Sin embargo, el objeto no incluía la prestación del servicio de energía eléctrico ni el recaudo del impuesto de alumbrado público municipal, actividades a cargo de la sociedad Electrocosta S.A. E.S.P. (Electrocosta). 6. 3) El municipio se obligó a pagar la remuneración de acuerdo con la estructura financiera del contrato, la cual incluía, según la cláusula 3, los términos de referencia de la oferta pública 2 de 2001, la oferta aceptada, los acuerdos del Concejo Municipal Nos. 11, 32 y 34 de 2001, y las modificaciones y adiciones que se realizaran a la concesión. 7. 4) La cláusula 2 del contrato disponía que su cuantía sería indeterminada y que su valor final sería “el resultante del registrado en los cuadros del Balance General del Proyecto y Saldos en Caja (….) teniendo en cuenta los parámetros dispuestos en el capítulo 3 del literal b) y capítulo 1 literal f) de los términos de referencia”[4]. 8. 5) En relación con la financiación, los términos de referencia establecían que cuando el recaudo de la tasa de alumbrado público no fuera suficiente para cubrir la remuneración del concesionario, el municipio reestablecería el equilibrio financiero del contrato “bien sea mediante ampliación del plazo de la concesión o haciendo el incremento tarifario que se requier[a] o en último caso con sus recursos propios”[5].
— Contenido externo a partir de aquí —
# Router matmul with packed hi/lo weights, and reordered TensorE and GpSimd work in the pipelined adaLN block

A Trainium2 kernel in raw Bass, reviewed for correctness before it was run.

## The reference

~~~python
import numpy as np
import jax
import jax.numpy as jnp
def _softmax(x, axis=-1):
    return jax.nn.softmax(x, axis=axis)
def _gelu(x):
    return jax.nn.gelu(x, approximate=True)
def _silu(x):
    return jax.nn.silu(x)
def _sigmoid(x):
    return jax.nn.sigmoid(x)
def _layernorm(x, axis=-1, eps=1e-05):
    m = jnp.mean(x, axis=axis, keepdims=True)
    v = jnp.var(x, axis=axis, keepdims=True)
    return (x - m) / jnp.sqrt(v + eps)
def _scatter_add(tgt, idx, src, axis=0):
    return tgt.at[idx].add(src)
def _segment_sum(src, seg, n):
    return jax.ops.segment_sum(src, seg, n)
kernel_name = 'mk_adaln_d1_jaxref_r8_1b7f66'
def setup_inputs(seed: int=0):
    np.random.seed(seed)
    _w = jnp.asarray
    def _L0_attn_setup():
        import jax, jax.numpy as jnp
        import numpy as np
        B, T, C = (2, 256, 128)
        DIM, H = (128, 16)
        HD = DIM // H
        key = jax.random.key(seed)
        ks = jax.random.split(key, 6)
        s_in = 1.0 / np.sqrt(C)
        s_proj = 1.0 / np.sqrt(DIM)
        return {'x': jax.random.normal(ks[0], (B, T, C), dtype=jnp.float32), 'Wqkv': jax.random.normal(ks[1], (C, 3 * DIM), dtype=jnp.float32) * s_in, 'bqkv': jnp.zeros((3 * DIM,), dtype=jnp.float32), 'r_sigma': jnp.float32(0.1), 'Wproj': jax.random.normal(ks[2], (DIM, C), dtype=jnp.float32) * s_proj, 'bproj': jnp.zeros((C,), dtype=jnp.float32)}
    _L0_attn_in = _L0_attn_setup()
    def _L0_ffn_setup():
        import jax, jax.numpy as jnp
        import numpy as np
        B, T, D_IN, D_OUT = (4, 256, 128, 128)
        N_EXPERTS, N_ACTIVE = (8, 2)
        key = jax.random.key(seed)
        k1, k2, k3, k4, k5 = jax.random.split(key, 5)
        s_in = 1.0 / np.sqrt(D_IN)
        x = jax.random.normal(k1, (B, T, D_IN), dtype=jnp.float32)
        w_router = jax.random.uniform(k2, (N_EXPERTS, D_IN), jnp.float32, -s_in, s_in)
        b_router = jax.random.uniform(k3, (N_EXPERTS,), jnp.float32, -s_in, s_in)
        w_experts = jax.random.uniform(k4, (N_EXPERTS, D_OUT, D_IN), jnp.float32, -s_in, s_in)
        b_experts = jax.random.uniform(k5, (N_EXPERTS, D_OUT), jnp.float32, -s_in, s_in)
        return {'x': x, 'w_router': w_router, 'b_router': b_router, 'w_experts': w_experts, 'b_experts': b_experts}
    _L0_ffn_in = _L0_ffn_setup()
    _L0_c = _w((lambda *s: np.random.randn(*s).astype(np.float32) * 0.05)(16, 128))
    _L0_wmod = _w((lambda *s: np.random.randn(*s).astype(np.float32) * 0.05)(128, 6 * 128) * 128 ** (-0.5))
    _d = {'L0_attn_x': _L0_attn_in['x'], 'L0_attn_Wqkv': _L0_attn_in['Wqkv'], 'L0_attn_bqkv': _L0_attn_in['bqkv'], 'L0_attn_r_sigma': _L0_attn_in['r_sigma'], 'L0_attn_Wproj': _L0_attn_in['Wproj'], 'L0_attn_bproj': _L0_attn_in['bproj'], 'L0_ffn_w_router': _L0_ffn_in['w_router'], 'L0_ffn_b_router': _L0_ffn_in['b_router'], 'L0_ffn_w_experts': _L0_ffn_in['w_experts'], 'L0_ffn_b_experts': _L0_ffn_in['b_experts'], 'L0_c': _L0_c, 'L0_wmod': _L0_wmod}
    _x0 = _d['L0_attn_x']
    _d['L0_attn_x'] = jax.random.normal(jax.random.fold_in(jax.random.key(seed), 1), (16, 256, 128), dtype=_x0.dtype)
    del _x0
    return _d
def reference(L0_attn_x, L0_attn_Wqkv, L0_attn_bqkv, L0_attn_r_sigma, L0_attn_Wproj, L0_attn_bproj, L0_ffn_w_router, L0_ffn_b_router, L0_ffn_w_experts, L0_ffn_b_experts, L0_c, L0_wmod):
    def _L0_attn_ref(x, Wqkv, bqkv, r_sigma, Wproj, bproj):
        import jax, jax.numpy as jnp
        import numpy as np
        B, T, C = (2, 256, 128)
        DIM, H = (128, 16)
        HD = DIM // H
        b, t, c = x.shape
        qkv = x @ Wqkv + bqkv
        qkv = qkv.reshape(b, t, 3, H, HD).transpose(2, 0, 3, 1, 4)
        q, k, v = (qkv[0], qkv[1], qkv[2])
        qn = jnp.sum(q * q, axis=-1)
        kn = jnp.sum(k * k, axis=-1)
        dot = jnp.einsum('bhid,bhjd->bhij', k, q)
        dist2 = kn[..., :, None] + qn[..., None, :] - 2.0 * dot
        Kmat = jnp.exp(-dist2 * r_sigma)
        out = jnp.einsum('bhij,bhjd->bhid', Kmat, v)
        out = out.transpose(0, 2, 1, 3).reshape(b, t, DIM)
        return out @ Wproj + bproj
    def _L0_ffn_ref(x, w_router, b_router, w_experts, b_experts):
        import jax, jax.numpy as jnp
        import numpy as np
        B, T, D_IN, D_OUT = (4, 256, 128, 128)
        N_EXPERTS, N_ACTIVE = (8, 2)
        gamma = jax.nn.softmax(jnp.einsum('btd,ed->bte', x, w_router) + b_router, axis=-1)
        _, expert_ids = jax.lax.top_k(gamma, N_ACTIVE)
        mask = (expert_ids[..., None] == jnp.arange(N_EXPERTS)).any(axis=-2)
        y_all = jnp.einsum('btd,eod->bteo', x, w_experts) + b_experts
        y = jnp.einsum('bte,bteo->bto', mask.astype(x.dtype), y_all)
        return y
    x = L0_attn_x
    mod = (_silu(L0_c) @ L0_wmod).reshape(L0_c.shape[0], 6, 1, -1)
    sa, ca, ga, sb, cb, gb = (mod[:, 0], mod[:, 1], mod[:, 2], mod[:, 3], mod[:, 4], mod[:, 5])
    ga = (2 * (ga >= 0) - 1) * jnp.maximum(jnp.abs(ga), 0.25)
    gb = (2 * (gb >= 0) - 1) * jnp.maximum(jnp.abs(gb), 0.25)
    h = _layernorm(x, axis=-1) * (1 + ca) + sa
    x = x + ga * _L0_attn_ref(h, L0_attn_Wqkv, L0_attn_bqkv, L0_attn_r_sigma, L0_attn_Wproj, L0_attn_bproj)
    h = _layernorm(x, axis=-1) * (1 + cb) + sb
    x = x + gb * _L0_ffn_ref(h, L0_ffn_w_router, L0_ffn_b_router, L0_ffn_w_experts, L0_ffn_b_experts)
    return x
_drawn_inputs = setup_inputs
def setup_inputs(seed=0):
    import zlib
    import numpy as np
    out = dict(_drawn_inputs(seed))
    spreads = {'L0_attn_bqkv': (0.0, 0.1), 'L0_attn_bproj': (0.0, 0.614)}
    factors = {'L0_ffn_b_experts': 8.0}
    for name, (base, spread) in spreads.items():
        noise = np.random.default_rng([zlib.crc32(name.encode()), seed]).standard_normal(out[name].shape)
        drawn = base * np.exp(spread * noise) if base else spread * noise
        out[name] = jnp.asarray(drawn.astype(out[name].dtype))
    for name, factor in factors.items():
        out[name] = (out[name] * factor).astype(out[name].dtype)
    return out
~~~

De acuerdo con el demandante, la única forma de garantizar el desarrollo normal del contrato, dado los “mínimos márgenes de utilidad calculados por el contratista durante los primeros años de ejecución”[6] era a través de la transferencia de recursos propios. 9. 6) Por su parte, la cláusula 10 del contrato disponía que la entidad pagaría al concesionario con los recursos que se recaudaran por concepto de tasa de alumbrado público, previa deducción de los gastos de suministro de energía, gastos de fiducia y los demás previstos en los términos de referencia. 10. 7) Electroingeniería solicitó al municipio, a través de varias comunicaciones, que restableciera el equilibrio económico del contrato por la diferencia entre los ingresos proyectados y los efectivamente recibidos que, para agosto de 2003, ascendía a $296’899.086. 11. 8) La anterior situación de desequilibrio fue constatada por la Contraloría General de la República en su informe de “control excepcional al alumbrado público del municipio de Planeta Rica – vigencia 2001 a 2003” al señalar que, a diciembre de 2003, la diferencia entre lo proyectado y lo recibido por el concesionario era de $296’427.318. 12. 9) A pesar de las comunicaciones del contratista y del informe de la Contraloría, el municipio no corrigió la situación de desequilibrio económico que se ha presentado desde noviembre de 2001 hasta diciembre de 2004, que sumado capital e intereses es de $689’749.744. 13. 10) En vista de que el equilibrio económico del contrato partía del recaudo de la tasa de alumbrado público por parte de Electrocosta, sociedad que se negó a efectuar el cobro a algunos usuarios, las partes celebraron el contrato adicional 1, el 29 de septiembre de 2003, a través del cual Electroingeniería quedaba facultada para efectuar los cobros de la tasa que Electrocosta se había negado a realizar.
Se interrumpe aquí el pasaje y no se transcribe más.